Die NATO-Staaten starteten nach dem totalen Fiasko des überstürzten Abzugs Evakuierungsoperationen, um westliche Staatsbürger und afghanische Helfer sowie politisch genehme Kreise auszufliegen. Nun wird behauptet, dass keiner der Verbündeten bereit oder in der Lage gewesen wäre, diesen Einsatz ohne die USA auch nur eine Minute fortzuführen. Auch in Brüssel wurde zurückgewiesen, dass die Europäer die Luftbrücke in Eigenregie weiterführen könnten. Das sei ohne die Amerikaner nicht vorstellbar.
Dass die Europäer ohne US-Unterstützung nicht mal zur Evakuierung ihrer Bürger fähig gewesen wären, ist aber nichts weniger als eine glatte Irreführung der Öffentlichkeit.
Durchsichtiges Kalkül
Zu welcher Hybris diese Stärke führt, ist hier nicht Gegenstand der Betrachtung. Es geht auch nicht darum, den Europäern einzureden, dass diese im Krieg am Hindukusch hätten eigenständig operieren können. Das wollten und mussten diese nicht, sie hätten es auch nicht gekonnt. Dieser Einsatz hing von Anfang an vom unbedingten Willen der USA ab, nach den Terrorangriffen von 2001 ihre militärischen und finanziellen Ressourcen einzusetzen. Es war ein US-Krieg, dem sich ein Großteil der Verbündeten bereitwillig angeschlossen hat. Die Amerikaner wurden in gewissen Grenzen militärisch, nicht zuletzt aber auch politisch unterstützt. Der Beitrag der Verbündeten zum afghanischen Krieg sollte denn auch nicht kleingeredet werden. Dahinter lauert politisches Kalkül.

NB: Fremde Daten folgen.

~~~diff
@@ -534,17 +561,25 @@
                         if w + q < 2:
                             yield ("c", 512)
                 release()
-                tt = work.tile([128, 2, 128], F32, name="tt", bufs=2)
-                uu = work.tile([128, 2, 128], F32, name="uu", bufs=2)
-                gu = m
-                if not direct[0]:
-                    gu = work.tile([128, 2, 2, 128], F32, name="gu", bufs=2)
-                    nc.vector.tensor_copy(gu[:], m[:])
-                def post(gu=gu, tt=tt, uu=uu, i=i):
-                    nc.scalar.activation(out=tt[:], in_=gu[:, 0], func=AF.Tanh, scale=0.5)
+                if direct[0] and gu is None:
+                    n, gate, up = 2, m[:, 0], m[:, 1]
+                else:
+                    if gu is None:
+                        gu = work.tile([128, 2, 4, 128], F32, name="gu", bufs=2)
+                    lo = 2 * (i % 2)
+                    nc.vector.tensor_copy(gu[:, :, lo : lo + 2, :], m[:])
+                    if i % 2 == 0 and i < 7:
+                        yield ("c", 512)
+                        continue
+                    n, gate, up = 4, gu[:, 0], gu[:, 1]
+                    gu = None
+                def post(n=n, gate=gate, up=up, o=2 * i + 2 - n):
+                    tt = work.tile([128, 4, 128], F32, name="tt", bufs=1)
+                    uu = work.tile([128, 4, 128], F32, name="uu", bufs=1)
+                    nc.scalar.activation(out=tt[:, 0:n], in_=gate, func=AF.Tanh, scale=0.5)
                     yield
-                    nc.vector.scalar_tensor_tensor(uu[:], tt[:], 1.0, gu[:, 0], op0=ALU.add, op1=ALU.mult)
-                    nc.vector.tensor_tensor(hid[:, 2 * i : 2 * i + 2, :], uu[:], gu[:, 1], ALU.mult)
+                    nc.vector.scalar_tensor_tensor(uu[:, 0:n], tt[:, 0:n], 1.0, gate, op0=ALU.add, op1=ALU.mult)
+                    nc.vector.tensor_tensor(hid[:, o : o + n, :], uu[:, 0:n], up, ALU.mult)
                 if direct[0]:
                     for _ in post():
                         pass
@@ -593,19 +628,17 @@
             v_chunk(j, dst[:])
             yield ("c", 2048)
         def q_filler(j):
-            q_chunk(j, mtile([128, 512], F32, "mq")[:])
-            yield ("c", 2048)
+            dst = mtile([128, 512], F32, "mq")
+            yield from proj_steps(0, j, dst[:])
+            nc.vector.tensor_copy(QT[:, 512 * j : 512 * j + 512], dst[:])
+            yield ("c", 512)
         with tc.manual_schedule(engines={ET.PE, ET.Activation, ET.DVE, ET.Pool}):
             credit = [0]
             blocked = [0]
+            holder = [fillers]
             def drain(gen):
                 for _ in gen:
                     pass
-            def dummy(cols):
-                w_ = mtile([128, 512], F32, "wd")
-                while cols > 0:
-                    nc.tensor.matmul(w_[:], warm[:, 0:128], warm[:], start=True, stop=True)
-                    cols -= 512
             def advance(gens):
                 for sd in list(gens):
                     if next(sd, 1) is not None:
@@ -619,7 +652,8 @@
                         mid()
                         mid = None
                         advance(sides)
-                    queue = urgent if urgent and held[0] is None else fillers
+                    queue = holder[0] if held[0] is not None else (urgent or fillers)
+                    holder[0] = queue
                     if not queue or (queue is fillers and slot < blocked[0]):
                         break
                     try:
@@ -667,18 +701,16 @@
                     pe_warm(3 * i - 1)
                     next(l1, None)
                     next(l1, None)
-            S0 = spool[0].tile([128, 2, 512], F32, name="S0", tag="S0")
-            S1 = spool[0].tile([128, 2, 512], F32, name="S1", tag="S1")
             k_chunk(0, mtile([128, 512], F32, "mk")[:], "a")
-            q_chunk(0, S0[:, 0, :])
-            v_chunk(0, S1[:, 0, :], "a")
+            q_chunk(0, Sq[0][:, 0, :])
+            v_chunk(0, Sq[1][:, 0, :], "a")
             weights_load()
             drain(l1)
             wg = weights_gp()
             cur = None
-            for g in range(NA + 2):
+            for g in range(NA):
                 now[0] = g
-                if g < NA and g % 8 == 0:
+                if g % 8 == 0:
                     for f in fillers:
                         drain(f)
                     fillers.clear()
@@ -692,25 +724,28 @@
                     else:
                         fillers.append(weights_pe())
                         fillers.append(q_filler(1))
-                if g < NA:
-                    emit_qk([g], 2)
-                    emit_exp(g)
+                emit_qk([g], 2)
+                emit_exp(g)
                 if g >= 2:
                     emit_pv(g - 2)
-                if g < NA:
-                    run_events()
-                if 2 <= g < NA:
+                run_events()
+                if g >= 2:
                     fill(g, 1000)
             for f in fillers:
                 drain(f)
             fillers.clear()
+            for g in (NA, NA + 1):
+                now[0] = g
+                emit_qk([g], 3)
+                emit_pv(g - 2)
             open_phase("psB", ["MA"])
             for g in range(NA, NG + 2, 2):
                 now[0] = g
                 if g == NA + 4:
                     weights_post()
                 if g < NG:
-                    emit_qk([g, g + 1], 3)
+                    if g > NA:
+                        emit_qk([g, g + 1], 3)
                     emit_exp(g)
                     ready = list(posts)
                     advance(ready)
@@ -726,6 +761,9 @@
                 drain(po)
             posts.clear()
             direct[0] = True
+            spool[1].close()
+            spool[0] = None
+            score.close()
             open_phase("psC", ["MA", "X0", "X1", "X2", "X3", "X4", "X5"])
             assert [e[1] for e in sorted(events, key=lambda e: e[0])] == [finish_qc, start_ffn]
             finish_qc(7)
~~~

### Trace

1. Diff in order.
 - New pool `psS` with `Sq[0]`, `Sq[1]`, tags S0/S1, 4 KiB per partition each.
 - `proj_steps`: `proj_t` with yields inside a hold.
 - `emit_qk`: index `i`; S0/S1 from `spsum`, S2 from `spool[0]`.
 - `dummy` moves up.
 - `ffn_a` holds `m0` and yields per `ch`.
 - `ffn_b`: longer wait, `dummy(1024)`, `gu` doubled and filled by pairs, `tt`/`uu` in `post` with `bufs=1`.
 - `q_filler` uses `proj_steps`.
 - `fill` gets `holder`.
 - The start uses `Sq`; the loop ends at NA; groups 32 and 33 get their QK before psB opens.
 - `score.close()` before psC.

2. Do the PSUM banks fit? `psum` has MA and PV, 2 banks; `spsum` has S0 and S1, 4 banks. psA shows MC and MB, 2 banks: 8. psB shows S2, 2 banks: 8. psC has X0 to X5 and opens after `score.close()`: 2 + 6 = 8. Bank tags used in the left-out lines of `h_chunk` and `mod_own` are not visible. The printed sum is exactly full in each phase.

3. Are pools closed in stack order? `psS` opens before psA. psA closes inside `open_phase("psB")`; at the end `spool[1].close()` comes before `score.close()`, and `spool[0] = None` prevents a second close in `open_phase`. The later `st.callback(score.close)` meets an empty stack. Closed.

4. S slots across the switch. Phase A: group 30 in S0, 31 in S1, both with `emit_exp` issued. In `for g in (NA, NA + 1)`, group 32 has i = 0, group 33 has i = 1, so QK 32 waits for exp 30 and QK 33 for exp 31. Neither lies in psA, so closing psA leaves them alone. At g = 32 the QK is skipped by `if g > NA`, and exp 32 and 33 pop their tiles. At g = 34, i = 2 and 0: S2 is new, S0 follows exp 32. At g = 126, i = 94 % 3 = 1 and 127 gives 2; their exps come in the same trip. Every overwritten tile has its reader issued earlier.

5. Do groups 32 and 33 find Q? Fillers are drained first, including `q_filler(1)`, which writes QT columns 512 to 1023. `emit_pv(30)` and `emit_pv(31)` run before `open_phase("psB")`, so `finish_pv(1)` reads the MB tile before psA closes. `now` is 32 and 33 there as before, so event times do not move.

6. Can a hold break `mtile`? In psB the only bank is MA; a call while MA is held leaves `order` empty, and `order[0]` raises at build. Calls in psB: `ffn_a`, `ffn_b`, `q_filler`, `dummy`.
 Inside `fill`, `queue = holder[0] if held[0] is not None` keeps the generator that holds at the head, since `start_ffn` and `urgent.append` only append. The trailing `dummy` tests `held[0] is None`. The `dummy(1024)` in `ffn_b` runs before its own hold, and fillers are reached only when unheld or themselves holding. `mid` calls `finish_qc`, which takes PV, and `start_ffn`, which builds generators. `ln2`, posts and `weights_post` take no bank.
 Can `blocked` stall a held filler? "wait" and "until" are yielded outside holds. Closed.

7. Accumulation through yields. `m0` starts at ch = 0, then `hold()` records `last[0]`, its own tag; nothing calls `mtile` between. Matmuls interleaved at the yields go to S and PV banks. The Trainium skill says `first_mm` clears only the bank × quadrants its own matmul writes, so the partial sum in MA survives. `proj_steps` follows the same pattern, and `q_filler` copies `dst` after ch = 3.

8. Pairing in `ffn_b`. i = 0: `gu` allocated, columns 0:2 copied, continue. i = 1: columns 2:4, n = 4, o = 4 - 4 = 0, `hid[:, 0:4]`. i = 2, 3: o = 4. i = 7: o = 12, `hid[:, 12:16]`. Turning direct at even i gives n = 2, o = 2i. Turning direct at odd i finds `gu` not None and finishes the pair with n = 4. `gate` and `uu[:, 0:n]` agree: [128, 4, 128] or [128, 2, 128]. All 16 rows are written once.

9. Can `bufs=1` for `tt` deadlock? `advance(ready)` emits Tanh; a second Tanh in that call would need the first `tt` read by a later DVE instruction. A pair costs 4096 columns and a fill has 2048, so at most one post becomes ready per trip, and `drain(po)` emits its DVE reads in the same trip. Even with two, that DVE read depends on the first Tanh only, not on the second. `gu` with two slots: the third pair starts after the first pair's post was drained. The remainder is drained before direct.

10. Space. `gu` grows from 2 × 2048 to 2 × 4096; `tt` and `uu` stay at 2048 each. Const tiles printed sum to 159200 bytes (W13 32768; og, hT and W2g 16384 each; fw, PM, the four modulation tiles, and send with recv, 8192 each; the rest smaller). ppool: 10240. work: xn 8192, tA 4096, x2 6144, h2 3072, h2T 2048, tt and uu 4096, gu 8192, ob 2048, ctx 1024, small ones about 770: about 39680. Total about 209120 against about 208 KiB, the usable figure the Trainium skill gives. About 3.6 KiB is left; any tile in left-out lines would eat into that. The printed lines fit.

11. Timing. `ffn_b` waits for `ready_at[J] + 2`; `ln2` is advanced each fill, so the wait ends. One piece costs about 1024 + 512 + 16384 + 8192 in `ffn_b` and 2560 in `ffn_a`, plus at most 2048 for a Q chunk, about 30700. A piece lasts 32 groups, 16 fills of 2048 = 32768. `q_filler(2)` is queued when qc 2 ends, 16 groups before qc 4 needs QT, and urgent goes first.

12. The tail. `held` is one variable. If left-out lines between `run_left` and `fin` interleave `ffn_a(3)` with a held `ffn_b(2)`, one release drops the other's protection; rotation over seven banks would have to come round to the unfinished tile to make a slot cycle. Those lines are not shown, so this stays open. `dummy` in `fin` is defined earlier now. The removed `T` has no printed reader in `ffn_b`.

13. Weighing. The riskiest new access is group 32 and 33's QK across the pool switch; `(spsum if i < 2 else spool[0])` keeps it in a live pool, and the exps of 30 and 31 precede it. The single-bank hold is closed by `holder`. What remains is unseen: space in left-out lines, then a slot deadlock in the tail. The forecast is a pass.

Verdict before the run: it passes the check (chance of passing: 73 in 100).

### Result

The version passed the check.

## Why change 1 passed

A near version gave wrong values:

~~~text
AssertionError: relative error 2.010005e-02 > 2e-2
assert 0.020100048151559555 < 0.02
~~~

Im Zuge der Evakuierungsoperationen der NATO-Verbündeten wird dieser Mechanismus wiederum deutlich. Unabhängig davon, was von den fünf oder gar sechsstelligen Zahlen zu evakuierender Afghanen zu halten ist, unabhängig von der aus durchsichtigen Gründen befeuerten Hysterie, es würden tausende Afghanen dem Lynchmord ausgeliefert, betreiben weite Teile der Medien systematisch das Geschäft der Regierung. Die oben zitierte Behauptung der SüZ, dass der Evakuierungseinsatz ohne die USA nicht eine Minute hätte fortgeführt werden können, ist schlichtweg falsch. Sie zeugt von völliger Unkenntnis der deutschen militärischen Fähigkeiten. Ein Redakteur der das behauptet, kennt die Bundeswehr nicht, er sollte sich ins Feuilleton versetzen lassen.
Die Bundeswehr kann mehr als sie können darf
Bei aller berechtigten Klage über die Unzulänglichkeiten unserer Streitkräfte: Allein die Bundeswehr verfügt über die erforderlichen Ausstattungen und Geräte, um mit etwas Vorlauf einen Feldflugplatz aufbauen und betreiben zu können. Verlegefähige Radargeräte, Abfertigungsanlagen und die sonstigen für den Betrieb eines Flugplatzes erforderlichen technischen Systeme einschließlich des erforderlichen Personals sind in der Luftwaffe verfügbar. Bei Bedarf ließen sich Verstärkungen von europäischen Verbündeten organisieren. Man müsste dies nur wollen. Zumal in Kabul ein betriebsbereiter Flughafen vorhanden ist, der seine Leistungsfähigkeit unter Beweis gestellt hat.
Nochmals: Hier soll nicht dafür plädiert werden, mit einer eigenen Luftbrücke zusätzliche Afghanen zu evakuieren. Es geht um das systematische Unterschlagen eigener Fähigkeiten aus durchsichtigen politischen Motiven. Eine derartige Politik verfolgen die verschiedenen Bundesregierungen spätestens seit der Jahrtausendwende. Die hehren Beschwörungen der Bündnissolidarität werden bei jeder Gelegenheit hintertrieben. Und unsere sogenannten Qualitätsmedien machen bereitwillig mit. Die Öffentlichkeit wird hinters Licht geführt, den Tatsachen wird keine Ehre gegeben. Soviel zum Funktionieren der vierten Gewalt in diesem unserem Lande. Medien als Büchsenspanner der Regierung.